TASK –
Taking the records line by line, how many lines contain the word "scores"? Answer with the number only.

AVAILABLE DATA –
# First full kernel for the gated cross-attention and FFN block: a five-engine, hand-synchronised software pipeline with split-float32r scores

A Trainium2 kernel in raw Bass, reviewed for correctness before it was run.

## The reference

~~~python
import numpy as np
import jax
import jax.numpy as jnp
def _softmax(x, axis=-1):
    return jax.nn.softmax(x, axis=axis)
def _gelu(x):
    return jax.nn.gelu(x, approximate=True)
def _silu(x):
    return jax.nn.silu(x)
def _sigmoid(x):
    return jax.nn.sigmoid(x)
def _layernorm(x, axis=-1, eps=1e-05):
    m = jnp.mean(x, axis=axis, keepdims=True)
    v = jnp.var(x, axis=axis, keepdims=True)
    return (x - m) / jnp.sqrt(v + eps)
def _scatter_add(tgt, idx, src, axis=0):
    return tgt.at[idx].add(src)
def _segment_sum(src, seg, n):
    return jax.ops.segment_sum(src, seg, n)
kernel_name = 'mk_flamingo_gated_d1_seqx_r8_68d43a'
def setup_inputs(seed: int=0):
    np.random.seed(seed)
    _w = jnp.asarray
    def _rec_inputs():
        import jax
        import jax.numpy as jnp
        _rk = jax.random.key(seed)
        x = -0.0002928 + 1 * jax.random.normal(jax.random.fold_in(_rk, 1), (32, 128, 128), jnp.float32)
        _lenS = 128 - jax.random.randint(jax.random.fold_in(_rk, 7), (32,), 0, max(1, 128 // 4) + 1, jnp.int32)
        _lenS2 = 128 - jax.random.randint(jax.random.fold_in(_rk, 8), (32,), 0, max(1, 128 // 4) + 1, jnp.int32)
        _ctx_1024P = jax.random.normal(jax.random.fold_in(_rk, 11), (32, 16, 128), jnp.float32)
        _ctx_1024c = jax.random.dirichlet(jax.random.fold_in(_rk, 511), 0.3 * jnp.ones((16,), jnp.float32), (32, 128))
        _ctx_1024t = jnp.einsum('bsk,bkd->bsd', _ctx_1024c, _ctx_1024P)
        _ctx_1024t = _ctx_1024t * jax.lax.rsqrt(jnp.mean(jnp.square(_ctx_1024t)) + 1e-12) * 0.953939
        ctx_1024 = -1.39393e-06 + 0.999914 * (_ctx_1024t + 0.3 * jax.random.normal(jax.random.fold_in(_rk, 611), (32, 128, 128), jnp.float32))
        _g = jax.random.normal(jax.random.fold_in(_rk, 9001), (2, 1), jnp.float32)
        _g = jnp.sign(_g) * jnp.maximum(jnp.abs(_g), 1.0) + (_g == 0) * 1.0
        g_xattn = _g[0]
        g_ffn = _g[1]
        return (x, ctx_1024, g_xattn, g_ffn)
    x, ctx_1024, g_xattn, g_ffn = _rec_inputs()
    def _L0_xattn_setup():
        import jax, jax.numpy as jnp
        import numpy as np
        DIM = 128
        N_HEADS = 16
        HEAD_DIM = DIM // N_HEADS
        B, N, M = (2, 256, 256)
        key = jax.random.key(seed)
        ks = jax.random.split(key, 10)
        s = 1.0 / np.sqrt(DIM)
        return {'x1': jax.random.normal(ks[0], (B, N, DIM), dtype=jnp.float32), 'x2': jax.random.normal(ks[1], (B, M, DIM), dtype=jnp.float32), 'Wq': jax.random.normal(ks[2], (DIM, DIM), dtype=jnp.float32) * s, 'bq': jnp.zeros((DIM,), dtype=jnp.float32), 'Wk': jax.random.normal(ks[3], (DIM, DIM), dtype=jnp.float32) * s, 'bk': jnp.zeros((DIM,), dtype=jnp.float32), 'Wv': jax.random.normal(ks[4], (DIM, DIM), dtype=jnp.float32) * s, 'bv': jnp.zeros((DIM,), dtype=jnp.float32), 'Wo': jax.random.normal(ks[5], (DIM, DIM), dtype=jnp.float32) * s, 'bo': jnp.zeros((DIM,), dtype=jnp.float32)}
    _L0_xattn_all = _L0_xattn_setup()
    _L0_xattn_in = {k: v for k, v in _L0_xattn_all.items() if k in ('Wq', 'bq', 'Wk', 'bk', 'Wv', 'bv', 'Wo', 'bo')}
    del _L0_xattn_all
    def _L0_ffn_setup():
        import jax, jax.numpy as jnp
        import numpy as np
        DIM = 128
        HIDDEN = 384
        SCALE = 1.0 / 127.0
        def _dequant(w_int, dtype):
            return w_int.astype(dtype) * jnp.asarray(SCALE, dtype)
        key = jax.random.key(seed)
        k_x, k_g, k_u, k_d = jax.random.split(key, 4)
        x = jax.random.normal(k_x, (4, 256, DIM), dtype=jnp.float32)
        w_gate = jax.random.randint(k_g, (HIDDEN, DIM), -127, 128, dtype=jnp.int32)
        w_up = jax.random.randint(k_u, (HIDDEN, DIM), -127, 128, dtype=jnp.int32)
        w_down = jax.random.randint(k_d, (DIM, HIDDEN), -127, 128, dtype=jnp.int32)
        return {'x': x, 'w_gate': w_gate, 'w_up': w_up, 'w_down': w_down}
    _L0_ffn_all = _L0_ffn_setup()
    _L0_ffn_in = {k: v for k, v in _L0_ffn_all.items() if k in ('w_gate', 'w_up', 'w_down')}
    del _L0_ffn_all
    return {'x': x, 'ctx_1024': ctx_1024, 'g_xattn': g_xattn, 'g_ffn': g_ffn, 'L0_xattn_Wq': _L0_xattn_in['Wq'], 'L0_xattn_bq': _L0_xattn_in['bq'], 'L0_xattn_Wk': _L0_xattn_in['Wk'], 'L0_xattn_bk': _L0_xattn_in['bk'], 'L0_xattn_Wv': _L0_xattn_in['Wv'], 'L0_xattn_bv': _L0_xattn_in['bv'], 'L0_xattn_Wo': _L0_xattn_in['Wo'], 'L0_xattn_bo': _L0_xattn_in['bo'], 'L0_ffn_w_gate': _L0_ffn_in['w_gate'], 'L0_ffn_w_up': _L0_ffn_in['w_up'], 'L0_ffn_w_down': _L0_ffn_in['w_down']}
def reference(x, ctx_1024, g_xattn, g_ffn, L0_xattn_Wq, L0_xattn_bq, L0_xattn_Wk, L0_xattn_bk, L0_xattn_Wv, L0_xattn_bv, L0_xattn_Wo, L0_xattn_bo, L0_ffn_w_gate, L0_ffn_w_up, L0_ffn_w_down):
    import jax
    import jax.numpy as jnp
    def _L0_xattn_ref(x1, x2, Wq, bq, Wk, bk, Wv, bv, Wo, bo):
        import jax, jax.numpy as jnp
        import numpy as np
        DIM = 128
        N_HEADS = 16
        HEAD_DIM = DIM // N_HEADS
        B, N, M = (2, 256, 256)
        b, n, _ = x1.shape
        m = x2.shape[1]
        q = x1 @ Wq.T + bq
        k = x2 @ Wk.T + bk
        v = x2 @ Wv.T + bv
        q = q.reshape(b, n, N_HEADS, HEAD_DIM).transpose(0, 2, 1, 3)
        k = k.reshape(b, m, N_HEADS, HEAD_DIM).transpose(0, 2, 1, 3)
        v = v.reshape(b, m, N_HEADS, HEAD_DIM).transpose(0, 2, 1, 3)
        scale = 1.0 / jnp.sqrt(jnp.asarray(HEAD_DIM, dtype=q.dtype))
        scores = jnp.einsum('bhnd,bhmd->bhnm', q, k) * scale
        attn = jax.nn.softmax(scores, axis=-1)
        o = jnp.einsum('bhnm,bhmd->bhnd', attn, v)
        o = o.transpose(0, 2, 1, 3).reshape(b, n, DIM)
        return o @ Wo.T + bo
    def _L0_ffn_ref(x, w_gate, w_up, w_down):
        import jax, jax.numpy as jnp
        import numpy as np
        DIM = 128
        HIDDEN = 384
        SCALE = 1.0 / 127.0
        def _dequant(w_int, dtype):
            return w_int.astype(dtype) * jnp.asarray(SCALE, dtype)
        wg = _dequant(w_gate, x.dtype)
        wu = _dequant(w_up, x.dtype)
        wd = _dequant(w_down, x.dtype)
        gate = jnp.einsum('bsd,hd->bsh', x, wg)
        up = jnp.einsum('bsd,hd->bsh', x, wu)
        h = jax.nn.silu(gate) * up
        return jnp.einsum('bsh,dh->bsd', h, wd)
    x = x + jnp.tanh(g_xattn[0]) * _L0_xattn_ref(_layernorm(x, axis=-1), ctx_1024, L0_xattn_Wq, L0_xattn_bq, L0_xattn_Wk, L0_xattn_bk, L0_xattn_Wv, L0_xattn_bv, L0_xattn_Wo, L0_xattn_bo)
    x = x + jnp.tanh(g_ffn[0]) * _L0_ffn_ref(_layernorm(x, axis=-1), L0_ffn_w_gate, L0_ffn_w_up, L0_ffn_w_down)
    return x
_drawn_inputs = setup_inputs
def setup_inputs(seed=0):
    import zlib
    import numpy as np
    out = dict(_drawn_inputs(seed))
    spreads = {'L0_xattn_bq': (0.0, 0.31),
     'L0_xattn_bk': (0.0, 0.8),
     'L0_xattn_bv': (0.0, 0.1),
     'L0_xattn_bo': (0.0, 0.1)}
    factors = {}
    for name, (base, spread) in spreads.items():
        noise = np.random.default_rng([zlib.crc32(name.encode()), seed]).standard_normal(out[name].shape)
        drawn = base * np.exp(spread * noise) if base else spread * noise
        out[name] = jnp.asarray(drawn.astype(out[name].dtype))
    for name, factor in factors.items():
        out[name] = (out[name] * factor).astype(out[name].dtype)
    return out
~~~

OUTPUT OF THE EXERCISE –
3